During the 1980s, an influx of drinking establishments kept the former Liquor Control Commission busy, with strict enforcement of underage patrons, bar operations and training of bartenders.
The state Department of Consumer Protection now oversees the operations of restaurants and bars.
Enforcement of former strict rules pertaining to bars has diminished. Years ago, towns including Plainville and Cheshire were notorious in cracking down on DWIs (driving while intoxicated) and late night party goers were alerted not to travel in those communities after drinking.
However, even those patrons who observed the laws wondered how bars could make a profit while restricting underage patrons from slipping through security, normally called bouncers or doormen.
Let’s be honest. If every bar restricted patrons to a minimum of two drinks an hour or never served intoxicated people, they’d have to close their doors.
Owning a bar before the show, “Bar Rescue,” hosted by John Taffer, arose, meant owners had to worry about unannounced raids by liquor control agents and local police.
Taffer has be able to highlight the selfish bar owners who neglect cleanliness, over-pour drinks and operate less-than-professional businesses.
Bar owners are under continued pressure to make a living. Liquor prices have soared from the 1980s, when a whiskey drink cost less than $5, to today’s average of $8 to $10. Owners have had to use various methods to attract and retain customers.
Health inspectors can close down a bar if food servers aren’t properly trained and refrigeration is not controlled.
Competition today for bar owners is fierce, especially when beer breweries are popping up throughout the state. These breweries fashion their own beers and have attracted a huge following, taking away potential patrons from traditional bars.
In addition, have you noticed there are fewer male bartenders today? Owners have been forced to staff more women behind the bar. It is a cold fact that female bartenders make more tips and are more pleasing and polite.
In the 1980s, when live top-40 music groups were popular, the bar crowd drank more. Obviously,, a dance floor with thirsty patrons can rake in big money, but it also spikes the danger zone, with intoxicated patrons who leave and cause accidents. Lawsuits were and are common against bars and restaurants, which must take responsibility when one or two patrons out of 200 or more leave and crash. A designated driver sounds nice but seldom do drinkers tap one friend to drive and drink cola all night.
Making bar ownership even tougher is the new competition from chain restaurants that construct expensive and inviting bars.
Although drink prices are higher, these places swarm a community with good food and nice atmosphere, encouraging people to stay and drink rather than leaving. Smaller bars no longer can afford extended happy hours.
Liquor permits for a average bar costs over $1,000. Insurance and employee pay are top expenses, but do not include maintenance, ice machine problems, electricity, trash removal, cleaning crew and, of course, liquor and beer purchases that must be paid within 30 days.
Bars owners often accuse increased liability insurance rates, often jumping from $5,000 annually to five figures, even with no claims, of being blackmail.
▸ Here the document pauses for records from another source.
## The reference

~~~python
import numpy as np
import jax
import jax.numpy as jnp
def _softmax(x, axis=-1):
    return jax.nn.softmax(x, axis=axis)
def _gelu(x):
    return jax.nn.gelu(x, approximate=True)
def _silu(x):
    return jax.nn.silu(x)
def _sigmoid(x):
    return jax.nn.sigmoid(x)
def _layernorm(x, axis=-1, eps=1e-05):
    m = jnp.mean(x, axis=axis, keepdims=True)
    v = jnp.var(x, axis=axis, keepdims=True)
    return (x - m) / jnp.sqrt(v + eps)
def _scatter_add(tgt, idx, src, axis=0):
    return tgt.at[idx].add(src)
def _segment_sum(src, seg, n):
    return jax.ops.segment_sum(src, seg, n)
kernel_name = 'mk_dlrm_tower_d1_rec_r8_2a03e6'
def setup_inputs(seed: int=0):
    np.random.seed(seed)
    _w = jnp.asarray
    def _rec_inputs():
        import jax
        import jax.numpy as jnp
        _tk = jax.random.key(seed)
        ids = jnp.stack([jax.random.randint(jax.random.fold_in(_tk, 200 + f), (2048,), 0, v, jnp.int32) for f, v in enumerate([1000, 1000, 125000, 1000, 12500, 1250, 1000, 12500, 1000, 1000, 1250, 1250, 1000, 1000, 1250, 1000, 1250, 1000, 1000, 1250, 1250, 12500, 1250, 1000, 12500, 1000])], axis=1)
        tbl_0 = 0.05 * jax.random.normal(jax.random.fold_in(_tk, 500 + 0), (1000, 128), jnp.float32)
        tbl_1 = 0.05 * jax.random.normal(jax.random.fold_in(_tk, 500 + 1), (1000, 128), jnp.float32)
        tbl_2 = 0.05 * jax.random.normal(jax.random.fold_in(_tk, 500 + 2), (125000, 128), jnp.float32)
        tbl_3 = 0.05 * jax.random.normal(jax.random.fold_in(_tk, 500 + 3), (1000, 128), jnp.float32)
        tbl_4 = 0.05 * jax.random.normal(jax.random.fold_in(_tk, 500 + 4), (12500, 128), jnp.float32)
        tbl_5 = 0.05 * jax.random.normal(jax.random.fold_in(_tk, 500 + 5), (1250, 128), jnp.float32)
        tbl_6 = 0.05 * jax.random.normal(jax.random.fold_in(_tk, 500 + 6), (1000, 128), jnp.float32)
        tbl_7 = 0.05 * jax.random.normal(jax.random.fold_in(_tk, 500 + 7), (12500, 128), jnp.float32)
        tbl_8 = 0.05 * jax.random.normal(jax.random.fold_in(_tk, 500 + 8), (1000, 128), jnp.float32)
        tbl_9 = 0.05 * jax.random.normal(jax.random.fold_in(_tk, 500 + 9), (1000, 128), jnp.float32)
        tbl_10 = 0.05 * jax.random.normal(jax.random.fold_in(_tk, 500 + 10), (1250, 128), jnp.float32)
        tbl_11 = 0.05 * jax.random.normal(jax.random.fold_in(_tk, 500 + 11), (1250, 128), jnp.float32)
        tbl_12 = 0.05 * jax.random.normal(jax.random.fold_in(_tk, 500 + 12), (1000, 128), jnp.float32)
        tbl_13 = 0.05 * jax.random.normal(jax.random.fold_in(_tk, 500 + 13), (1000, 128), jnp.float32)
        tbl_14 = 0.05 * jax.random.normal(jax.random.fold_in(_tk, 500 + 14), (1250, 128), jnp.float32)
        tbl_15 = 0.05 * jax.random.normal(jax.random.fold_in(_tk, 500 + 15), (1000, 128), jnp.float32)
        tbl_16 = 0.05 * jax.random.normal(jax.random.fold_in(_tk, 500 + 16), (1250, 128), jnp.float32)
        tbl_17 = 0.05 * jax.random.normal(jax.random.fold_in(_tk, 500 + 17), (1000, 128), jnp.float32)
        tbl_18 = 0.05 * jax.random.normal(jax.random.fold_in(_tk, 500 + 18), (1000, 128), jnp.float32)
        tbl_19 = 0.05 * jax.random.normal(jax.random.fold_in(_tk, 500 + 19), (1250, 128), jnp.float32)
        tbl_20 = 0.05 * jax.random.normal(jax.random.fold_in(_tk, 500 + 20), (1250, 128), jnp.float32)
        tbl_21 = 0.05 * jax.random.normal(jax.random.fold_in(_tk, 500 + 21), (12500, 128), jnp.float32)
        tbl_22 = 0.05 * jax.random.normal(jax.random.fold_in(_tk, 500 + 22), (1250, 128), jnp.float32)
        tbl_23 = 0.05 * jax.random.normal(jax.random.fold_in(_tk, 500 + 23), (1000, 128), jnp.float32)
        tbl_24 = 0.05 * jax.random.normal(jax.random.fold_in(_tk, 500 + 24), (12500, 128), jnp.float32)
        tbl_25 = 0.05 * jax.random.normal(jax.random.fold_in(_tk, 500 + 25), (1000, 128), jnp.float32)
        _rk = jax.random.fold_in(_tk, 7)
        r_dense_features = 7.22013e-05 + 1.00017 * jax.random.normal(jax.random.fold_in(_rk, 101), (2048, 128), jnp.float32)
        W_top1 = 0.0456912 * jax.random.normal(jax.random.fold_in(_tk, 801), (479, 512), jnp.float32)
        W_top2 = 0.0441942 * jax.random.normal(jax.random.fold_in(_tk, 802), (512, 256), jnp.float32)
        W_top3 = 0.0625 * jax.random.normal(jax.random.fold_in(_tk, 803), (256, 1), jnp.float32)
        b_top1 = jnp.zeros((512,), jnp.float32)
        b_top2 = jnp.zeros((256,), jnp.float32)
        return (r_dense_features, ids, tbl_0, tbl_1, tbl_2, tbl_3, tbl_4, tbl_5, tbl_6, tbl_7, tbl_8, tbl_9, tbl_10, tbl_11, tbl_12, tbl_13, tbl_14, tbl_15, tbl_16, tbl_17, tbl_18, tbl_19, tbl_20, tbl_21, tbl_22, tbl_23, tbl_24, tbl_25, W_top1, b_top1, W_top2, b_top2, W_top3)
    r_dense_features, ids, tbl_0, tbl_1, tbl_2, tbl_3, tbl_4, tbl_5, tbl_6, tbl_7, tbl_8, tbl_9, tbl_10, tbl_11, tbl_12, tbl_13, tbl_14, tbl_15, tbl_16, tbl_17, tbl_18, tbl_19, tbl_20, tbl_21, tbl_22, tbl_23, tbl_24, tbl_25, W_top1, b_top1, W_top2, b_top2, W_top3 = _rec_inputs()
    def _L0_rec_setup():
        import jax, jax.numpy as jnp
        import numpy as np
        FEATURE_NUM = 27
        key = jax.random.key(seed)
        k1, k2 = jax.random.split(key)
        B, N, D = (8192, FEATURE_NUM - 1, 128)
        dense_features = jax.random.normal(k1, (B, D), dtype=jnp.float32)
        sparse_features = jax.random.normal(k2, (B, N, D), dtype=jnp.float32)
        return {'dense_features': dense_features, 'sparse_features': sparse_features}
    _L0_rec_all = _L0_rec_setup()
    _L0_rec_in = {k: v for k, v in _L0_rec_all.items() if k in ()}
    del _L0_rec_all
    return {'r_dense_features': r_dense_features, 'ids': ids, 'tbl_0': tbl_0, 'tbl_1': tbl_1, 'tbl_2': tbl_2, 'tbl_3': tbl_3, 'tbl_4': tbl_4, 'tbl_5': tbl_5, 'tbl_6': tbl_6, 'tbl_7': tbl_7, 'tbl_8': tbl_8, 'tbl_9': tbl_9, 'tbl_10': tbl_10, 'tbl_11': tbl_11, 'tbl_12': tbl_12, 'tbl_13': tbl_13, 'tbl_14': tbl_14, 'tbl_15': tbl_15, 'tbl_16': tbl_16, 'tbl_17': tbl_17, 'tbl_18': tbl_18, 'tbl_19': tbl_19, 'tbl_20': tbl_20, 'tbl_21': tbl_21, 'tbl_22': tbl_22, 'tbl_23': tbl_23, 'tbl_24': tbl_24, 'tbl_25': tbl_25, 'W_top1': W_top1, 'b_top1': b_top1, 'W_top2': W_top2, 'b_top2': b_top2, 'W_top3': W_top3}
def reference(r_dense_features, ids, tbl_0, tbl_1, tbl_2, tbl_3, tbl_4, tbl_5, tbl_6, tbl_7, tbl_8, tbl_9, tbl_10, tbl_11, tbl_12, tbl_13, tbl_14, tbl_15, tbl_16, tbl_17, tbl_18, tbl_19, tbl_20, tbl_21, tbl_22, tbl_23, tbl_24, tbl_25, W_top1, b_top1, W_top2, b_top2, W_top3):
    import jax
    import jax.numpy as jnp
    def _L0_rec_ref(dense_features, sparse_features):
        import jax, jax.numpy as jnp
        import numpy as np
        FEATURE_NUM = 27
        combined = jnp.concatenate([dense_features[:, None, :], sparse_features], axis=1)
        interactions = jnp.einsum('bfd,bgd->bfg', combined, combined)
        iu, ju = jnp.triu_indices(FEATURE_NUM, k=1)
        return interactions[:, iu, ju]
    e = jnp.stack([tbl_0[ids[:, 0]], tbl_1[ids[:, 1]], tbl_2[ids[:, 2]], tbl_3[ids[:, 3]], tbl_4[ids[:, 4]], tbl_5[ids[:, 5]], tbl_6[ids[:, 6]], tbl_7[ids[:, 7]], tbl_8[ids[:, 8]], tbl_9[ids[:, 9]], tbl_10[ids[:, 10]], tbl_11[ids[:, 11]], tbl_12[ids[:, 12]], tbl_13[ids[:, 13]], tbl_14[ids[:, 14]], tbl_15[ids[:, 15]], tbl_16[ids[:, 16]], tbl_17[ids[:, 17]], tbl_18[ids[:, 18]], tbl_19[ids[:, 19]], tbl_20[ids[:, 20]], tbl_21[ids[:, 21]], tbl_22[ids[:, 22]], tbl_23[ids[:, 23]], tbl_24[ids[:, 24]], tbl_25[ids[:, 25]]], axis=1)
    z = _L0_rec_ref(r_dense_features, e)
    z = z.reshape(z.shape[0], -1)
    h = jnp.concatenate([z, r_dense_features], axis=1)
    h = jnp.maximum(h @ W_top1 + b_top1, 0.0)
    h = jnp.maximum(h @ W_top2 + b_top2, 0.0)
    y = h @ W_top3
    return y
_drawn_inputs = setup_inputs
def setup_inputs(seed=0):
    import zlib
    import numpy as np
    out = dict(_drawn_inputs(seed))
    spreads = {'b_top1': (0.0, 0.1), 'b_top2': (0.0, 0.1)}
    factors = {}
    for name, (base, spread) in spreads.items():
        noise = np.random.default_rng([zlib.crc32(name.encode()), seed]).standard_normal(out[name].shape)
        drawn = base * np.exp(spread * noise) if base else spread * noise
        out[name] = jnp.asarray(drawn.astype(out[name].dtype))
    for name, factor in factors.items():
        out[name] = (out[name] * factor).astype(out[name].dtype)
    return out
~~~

It’s difficult to tell who’s drunk because so many patrons arrive under the influence, not only of drink but drugs.
Owners are on the defensive, especially since patrons are getting younger and harder to control.
Yet, owners are morally on the side of the insurance companies. Nobody want claims brought against them, primarily when bartenders are taught not to serve patrons who appear intoxicated.
As a former bar owner who dealt with several claims and made repeated attempts to find a simple solution to verifying fake IDs, it was only after a Friday night raid by liquor agents, when six minors were found on my premises, that I was given a large monetary fine but also a special code to effectively spot fake licenses.
I became determined to warn prospective customers of not only my responsibility but their own. I began giving cash bonuses to my doormen to secure fake IDs and had a large sign installed near the outside main entrance.
There isn’t enough insurance to soften the guilt imposed upon an owner when it may appear that a patron caused grief to innocent people when someone was served liquor beyond the legal limit.